Sunday, June 2, 2013

Sassy Shakespeare: My favorite one-liners


There's a lot of these "Shakespearean insult generator" memes out there, where you choose one item from each column to create a sufficiently archaic-sounding verbal poo-fling. Gems such as "gleeking knotty-pated harpy" or "puking beef-witted apple-john" or "yeasty tardy-gaited moldwarp." Most of these sound more like Harry Potter incantations than insults.

As giggle-inducing as some of them are, they aren't genuine, actual lines from the plays. And after you'e heard some of the more pointed and exotic barbs, you begin to find it a tragedy that these colorful words and phrases aren't used more today. For example, I was irrationally tickled that the word "clotpole" is often utilized in one of my favorite BBC series: Merlin. Lear used it, as did Guderius in Cymbeline. Having encountered it before, and read about its very bawdy origins, I gasped when I heard it uttered in such a family-friendly TV show. Of course, no one outside an English Lit professor would normally pick up on it.

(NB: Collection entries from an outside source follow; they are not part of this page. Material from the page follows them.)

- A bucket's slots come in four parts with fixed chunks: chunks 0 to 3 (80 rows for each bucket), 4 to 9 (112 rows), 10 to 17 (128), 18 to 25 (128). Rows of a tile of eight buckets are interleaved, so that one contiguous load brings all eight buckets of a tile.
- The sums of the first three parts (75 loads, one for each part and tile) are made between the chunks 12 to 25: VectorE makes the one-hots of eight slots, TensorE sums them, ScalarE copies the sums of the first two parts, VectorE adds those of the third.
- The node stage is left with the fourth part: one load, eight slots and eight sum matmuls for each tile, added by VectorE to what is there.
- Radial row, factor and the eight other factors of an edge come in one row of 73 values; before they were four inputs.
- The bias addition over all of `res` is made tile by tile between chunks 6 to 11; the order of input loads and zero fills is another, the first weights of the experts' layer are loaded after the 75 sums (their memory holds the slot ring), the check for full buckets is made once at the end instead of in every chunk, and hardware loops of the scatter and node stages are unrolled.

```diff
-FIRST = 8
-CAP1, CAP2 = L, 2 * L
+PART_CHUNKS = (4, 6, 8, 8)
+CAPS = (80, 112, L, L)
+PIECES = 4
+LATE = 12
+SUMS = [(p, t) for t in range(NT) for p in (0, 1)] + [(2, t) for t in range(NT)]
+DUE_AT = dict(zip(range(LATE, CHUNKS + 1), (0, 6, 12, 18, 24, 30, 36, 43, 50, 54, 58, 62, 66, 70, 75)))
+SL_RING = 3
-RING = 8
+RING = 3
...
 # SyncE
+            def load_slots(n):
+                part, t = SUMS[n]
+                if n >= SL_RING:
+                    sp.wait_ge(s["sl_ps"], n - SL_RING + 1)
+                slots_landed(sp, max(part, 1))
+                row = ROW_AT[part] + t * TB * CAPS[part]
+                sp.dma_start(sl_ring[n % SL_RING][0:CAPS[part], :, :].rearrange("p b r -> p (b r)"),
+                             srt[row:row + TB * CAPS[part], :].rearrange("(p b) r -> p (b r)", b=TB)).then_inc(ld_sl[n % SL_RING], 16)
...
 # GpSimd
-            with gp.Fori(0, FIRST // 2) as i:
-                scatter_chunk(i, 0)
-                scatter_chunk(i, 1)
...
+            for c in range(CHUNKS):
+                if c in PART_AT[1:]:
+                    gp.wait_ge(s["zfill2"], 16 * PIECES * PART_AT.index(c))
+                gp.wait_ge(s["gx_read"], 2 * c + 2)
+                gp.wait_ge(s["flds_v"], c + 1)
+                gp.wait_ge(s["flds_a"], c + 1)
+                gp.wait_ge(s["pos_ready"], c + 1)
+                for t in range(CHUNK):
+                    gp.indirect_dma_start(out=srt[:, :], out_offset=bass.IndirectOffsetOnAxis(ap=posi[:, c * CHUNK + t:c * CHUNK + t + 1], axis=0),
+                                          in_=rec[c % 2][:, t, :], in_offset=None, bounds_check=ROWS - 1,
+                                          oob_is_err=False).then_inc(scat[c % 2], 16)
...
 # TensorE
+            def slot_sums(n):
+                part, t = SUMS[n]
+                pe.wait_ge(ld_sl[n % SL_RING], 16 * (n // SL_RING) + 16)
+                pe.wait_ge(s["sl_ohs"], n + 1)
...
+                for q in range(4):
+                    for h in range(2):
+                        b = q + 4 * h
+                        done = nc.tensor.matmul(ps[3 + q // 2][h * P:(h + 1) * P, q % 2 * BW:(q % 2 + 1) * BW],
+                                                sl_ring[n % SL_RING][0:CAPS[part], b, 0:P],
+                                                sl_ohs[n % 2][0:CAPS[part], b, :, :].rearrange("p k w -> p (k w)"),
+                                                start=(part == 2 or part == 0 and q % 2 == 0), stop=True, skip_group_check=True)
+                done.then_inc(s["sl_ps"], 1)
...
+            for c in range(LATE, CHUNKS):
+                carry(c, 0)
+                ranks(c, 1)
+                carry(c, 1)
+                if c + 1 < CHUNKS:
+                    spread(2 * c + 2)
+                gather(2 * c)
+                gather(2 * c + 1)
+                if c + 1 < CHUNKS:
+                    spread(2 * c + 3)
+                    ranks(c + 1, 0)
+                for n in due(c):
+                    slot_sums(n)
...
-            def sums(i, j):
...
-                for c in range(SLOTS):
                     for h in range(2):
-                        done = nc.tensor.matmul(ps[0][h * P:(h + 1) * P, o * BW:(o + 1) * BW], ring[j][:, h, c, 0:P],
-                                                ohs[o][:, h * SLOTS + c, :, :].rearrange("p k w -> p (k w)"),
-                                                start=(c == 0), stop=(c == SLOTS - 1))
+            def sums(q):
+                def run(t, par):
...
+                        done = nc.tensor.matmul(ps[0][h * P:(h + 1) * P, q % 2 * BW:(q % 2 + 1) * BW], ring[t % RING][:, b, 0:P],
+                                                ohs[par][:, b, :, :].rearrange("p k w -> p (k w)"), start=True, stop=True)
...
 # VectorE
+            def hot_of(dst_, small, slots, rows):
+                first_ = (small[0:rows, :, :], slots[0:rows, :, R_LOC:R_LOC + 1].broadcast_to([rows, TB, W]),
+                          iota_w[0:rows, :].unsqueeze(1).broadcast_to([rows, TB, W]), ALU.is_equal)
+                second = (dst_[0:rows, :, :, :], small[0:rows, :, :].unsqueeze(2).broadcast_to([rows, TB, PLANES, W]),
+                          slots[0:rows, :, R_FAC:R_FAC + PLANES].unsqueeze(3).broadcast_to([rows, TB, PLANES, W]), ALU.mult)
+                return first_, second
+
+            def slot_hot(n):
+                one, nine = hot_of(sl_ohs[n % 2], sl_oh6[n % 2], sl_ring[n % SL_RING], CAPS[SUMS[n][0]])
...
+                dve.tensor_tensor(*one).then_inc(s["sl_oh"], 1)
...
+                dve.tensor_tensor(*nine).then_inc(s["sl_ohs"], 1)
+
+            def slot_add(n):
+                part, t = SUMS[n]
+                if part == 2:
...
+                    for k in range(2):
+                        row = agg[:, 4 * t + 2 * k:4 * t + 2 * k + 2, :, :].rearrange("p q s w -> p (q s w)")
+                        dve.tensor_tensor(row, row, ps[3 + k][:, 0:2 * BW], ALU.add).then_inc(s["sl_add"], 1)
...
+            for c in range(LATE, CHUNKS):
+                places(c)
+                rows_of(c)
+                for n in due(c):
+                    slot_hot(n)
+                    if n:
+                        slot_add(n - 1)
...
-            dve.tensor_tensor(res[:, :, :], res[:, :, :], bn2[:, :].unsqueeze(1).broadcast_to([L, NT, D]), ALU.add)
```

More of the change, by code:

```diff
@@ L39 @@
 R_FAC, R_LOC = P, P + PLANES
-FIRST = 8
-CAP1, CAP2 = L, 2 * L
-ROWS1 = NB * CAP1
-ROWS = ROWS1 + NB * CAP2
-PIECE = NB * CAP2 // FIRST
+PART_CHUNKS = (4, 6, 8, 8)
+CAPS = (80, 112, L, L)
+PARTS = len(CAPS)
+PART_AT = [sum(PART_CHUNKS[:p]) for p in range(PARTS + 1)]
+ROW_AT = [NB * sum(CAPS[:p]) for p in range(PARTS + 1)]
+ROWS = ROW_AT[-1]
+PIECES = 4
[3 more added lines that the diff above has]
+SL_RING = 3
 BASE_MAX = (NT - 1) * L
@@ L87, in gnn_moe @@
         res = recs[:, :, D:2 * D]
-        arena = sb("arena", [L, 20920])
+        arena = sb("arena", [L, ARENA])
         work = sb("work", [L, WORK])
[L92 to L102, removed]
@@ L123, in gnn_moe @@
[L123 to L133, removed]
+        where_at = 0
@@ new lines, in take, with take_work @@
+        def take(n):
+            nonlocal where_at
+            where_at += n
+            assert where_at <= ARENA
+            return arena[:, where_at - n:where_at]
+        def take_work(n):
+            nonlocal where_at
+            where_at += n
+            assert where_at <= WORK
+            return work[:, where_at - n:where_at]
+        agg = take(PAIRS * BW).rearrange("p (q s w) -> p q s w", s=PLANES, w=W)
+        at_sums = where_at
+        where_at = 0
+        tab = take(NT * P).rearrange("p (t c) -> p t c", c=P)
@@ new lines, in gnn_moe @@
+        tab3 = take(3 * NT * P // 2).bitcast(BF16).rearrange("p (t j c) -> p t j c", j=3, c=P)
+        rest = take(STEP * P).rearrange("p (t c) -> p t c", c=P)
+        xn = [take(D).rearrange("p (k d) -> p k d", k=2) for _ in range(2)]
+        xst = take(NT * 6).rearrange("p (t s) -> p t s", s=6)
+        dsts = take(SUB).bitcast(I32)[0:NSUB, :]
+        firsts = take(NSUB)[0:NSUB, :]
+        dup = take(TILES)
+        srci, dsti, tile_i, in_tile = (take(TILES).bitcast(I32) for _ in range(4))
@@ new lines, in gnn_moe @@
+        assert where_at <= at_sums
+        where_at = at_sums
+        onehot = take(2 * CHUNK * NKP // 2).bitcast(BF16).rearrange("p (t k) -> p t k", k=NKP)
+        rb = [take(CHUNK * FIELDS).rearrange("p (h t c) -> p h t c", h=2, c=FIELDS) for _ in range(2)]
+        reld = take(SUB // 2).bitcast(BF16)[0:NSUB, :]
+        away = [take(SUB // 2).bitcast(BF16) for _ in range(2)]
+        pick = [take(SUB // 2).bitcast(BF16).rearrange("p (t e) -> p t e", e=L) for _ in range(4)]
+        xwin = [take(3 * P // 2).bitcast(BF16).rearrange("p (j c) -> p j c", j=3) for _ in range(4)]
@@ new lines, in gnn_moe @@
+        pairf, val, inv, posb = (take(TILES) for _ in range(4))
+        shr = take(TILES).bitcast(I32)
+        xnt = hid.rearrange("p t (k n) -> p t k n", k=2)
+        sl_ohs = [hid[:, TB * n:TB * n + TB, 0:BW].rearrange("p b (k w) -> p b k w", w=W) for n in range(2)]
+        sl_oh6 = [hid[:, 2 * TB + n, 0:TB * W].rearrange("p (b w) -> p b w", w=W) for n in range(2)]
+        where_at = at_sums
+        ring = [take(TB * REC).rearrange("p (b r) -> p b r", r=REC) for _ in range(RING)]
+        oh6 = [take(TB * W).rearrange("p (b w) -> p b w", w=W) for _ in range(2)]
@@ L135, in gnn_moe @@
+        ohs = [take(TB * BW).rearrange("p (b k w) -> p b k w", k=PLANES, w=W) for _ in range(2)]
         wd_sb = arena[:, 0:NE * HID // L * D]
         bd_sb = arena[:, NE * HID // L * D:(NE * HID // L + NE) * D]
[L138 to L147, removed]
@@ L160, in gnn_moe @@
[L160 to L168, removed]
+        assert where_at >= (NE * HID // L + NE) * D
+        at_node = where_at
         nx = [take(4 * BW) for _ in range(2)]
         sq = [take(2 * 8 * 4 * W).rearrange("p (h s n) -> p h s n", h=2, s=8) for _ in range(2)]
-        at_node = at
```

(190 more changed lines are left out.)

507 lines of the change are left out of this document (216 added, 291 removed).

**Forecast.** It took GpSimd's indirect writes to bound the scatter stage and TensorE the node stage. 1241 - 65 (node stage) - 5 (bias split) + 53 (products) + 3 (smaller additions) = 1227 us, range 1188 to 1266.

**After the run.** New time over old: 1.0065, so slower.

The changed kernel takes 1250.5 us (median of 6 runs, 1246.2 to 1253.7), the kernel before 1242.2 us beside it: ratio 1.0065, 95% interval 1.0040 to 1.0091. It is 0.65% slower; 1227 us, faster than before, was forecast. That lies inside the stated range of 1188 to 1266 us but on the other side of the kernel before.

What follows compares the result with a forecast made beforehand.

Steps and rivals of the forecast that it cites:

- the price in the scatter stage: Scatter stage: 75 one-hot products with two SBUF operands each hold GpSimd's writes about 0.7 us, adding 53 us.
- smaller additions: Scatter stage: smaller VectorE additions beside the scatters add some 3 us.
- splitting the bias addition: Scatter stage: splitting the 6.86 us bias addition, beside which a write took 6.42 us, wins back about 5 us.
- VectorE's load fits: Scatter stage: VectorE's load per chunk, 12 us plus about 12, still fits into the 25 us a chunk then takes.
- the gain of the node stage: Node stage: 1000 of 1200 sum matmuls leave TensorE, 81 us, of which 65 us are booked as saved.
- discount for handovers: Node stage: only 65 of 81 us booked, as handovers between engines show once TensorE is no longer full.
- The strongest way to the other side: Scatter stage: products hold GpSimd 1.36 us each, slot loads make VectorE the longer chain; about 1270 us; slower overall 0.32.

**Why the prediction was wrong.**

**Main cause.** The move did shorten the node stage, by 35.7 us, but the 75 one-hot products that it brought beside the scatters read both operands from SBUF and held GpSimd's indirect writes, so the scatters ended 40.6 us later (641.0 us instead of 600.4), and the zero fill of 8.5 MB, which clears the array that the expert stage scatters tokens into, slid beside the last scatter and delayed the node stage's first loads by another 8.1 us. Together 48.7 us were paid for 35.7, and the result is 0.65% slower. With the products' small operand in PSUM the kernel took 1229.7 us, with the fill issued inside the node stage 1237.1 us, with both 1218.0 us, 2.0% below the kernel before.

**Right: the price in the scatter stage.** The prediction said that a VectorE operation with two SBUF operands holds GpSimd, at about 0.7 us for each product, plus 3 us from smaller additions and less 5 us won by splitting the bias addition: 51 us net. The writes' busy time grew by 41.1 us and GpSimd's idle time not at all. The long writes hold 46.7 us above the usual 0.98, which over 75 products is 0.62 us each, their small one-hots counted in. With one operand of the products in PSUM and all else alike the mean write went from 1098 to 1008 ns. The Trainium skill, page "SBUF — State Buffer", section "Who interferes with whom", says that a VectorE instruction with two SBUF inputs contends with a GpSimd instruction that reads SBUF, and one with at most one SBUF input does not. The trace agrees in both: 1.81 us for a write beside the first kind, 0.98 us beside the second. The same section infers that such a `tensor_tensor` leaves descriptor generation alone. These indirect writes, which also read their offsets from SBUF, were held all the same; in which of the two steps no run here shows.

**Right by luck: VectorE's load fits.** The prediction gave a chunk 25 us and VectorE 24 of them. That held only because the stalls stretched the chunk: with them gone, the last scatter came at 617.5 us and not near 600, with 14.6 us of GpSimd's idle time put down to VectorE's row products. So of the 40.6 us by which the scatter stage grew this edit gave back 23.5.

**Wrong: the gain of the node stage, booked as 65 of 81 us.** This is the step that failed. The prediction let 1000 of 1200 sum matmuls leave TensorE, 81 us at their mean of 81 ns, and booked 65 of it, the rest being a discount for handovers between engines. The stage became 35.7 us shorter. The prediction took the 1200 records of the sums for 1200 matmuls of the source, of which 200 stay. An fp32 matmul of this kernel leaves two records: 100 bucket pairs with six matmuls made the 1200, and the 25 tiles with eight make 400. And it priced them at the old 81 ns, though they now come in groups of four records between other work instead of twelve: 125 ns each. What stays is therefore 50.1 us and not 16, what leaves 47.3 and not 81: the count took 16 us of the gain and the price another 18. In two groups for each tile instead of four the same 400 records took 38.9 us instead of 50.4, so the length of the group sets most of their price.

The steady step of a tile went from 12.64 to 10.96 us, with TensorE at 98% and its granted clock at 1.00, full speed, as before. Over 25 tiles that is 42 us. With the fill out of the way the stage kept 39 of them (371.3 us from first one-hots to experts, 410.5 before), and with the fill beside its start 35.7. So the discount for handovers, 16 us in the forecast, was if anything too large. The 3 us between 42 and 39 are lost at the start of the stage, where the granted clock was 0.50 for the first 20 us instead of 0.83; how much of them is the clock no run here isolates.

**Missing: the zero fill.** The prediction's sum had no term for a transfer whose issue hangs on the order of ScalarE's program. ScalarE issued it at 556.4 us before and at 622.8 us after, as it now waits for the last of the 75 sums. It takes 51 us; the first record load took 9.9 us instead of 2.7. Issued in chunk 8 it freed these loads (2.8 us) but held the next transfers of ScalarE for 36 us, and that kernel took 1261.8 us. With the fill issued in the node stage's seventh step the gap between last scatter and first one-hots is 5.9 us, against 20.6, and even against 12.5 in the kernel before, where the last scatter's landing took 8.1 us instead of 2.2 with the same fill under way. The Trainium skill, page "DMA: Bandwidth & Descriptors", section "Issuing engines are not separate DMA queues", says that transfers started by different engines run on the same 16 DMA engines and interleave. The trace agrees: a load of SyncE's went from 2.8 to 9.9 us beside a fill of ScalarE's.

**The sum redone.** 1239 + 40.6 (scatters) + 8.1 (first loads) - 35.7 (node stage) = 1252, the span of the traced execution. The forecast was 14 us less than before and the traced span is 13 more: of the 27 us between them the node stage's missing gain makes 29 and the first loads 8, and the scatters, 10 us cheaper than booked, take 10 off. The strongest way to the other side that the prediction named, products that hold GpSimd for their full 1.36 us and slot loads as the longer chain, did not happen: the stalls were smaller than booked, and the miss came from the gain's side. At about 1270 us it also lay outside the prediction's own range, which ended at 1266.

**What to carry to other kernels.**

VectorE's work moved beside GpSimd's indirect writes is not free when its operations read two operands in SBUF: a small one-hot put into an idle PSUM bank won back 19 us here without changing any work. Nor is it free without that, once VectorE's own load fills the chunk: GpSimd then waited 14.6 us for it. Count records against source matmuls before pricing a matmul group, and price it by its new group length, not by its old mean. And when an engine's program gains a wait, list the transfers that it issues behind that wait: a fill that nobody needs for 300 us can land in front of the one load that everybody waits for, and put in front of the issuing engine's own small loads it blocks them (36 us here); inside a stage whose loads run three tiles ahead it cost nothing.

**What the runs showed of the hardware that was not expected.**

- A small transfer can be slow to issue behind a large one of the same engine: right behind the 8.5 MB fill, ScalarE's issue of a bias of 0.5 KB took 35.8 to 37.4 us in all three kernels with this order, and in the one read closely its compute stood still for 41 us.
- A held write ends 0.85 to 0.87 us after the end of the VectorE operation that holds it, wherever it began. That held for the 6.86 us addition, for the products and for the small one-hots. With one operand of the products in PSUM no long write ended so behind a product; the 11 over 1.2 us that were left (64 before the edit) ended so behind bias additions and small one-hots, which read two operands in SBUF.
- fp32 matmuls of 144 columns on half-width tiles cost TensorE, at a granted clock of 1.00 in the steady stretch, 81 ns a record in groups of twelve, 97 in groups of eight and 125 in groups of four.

But it's not just the bawdy stuff I love. It's the clever throw-away lines and the chronically taken-out-of-context quotes that I've highlighted throughout my Complete Works that I feel could be useful in everyday conversation. Enjoy!

"I like this place, And willingly could waste my time in it."
--Celia, "As You Like It," Act II, Sc. IV

"You do assist the storm."
--Boatswain, "The Tempest," Act I, Sc. I

"In nature, there's no blemish but the mind; None can be call'd deform'd but the unkind."
--Antonio, "Twelfth Night," Act III, Sc. IV

"Some rise by sin and some by virtue fall..."
--Escalus, "Measure for Measure," Act II, Sc. I

"Scratching could not make it worse and 'twere such a face as yours were."
--Beatrice, "Much Ado About Nothing, Act I, Sc. I

"This is the fruit of rashness!"
--Gloster, "King Richard III," Act II, Sc. II

"He that loves to be flattered is worthy of the flatterer."
--Apemantus, "Timon of Athens," Act I, Sc. I

"For defect of judgment Is oft the cure of fear." 
--Belarius, "Cymbeline," Act. IV, Sc. II

"O, pardon me; For when no friends are by, men praise themselves."
--Lucius, "Titus Andronicus," Act V, Sc. III

"Where's hourly trouble for a minute's ease."
--Helicanus, "Pericles, Prince of Tyre," Act II, Sc. IV

"No sir, I do not bite my thumb at you, sir; but I do bite my thumb, sir."
--Sampson, "Romeo and Juliet," Act. I, Sc. I

"Most spend their mouths when what they seem Runs far before them."
--Dauphin, "King Henry V," Act II, Sc. IV

"Unquiet meals make ill digestions."
--Abbess, "The Comedy of Errors," Act V, Sc. I

"More matter with less art."
--Queen, "Hamlet," Act II, Sc. II

"Trifles light as air Are to the jealous confirmation strong As proofs of holy writ."
--Iago, "Othello," Act III, Sc. III

"...didst thou ever hear that things ill got had ever bad success?"
--King Henry VI, "3 King Henry VI," Act II, Sc. II

"'Tis no sin for a man to labour in his vocation."
--Falstaff, "1 King Henry IV," Act I, Sc. II

Sunday, March 31, 2013

Mad world, mad kings, mad composition!

Ian McKellen as the "Bastard" Philip Faulconbridge
Where King Lear's Edmund was Chaotic Neutral at best, King John's "Bastard" is Chaotic Good at worst. The advantage of being illegitimate in a world of monarchic illegitimacy is that you're not born into a mould of pre-destined loyalty. You get to choose sides. And that side may simply be yourself. You choose the square on the alignment matrix that best suits your ambitions.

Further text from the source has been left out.